The following bug has been logged on the website:

Bug reference: 16314
Logged by: Rajiv Ranjan
Email address: rajiv.mca08@gmail.com
PostgreSQL version: 9.6.0
Operating system: Red Hat Enterprise Linux Server release 7.6 (Maip)
Description:

Hi,

Currently, we are receiving a warning "Database Cache Hit Ratio
(%)(Warning)" from one of the monitoring tools.

We use Postgres database for Jira, confluence, and bitbucket application and
hosted on a different machine and only 35% disc space is used.

Database warning “Database Cache Hit Ratio” issue has been fixed by
increasing the below values however after a few days of stability the
warning is back hence not sure increasing the below parameters are correct
or not.

shared_buffers = 2GB
effective_cache_size = 6GB
maintenance_work_mem = 512MB

Could you please suggest how much we can increase the parameters and how
does it impact the database.

Thanks,
Rajiv Ranjan

#2Jeff Janes
jeff.janes@gmail.com
In reply to: PG Bug reporting form (#1)
Re: BUG #16314: Database Cache Hit Ratio (Warning)

On Tue, Mar 24, 2020 at 8:06 AM PG Bug reporting form <
noreply@postgresql.org> wrote:

The following bug has been logged on the website:

Bug reference: 16314
Logged by: Rajiv Ranjan
Email address: rajiv.mca08@gmail.com
PostgreSQL version: 9.6.0
Operating system: Red Hat Enterprise Linux Server release 7.6 (Maip)
Description:

Hi,

Currently, we are receiving a warning "Database Cache Hit Ratio
(%)(Warning)" from one of the monitoring tools.

This is not a bug in PostgreSQL. It is arguably a bug in your unnamed
monitoring tool.

It is a dumb warning. The disk is there to be read from--doing so is not
inherently a problem. Ignore the warning or disable it.

Are the queries you care about too slow because data is occasionally read
from disk?

Cheers,

Jeff

#3Tomas Vondra
tomas.vondra@2ndquadrant.com
In reply to: Jeff Janes (#2)
Re: BUG #16314: Database Cache Hit Ratio (Warning)

On Tue, Mar 24, 2020 at 11:44:10AM -0400, Jeff Janes wrote:

On Tue, Mar 24, 2020 at 8:06 AM PG Bug reporting form <
noreply@postgresql.org> wrote:

The following bug has been logged on the website:

Bug reference: 16314
Logged by: Rajiv Ranjan
Email address: rajiv.mca08@gmail.com
PostgreSQL version: 9.6.0
Operating system: Red Hat Enterprise Linux Server release 7.6 (Maip)
Description:

Hi,

Currently, we are receiving a warning "Database Cache Hit Ratio
(%)(Warning)" from one of the monitoring tools.

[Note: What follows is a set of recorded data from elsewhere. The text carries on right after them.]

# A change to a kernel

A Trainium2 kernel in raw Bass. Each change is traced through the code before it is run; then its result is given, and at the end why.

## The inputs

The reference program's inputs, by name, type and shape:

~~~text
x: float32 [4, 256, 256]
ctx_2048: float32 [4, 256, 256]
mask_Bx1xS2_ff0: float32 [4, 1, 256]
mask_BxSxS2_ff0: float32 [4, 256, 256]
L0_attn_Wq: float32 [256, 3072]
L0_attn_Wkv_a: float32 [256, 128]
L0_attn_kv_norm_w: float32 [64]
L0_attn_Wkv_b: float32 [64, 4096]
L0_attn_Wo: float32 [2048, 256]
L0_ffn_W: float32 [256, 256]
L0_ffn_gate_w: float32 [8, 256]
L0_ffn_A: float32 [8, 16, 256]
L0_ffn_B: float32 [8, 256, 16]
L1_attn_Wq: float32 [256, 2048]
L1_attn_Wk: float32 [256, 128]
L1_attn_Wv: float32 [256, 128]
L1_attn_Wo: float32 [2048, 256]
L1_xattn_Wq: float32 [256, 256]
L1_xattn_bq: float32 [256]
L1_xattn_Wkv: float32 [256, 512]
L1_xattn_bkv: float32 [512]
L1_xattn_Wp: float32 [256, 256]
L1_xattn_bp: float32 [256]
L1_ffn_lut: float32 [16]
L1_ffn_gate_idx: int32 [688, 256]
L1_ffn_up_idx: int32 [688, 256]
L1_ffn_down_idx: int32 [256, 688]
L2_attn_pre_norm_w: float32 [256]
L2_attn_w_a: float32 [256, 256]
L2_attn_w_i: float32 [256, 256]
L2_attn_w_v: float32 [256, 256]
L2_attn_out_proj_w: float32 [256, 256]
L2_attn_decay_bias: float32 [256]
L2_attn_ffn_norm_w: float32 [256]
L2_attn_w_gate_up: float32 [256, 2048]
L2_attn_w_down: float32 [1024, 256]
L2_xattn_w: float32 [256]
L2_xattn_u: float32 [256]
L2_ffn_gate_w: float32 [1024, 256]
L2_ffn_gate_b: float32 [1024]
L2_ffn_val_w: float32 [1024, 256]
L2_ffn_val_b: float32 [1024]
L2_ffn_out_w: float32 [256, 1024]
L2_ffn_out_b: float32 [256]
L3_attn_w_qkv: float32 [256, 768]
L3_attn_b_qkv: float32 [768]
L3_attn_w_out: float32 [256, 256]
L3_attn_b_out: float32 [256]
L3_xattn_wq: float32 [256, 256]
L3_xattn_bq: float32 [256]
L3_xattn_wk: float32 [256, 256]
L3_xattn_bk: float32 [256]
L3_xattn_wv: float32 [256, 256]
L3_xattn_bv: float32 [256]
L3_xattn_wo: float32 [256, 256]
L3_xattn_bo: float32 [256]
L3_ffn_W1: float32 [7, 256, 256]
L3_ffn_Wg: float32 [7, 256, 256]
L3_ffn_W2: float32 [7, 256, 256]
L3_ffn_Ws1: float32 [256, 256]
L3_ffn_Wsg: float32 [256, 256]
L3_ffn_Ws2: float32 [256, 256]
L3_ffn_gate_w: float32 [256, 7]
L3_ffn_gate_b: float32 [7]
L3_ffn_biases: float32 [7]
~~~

This is not a bug in PostgreSQL. It is arguably a bug in your unnamed
monitoring tool.

Yeah, not a PostgreSQL bug.

It is a dumb warning. The disk is there to be read from--doing so is not
inherently a problem. Ignore the warning or disable it.

I wouldn't say it's entirely dumb, improving cache hit ratio may make
huge difference, but it requires a lot more information than was
provided.

Rajiv, please send your question to pgsql-general or pgsql-performance
list, and be sure to include information about the system (amount of RAM
for example), resource utilization, workload, threshold currently used
by the alert, actual cache hit ratio, etc.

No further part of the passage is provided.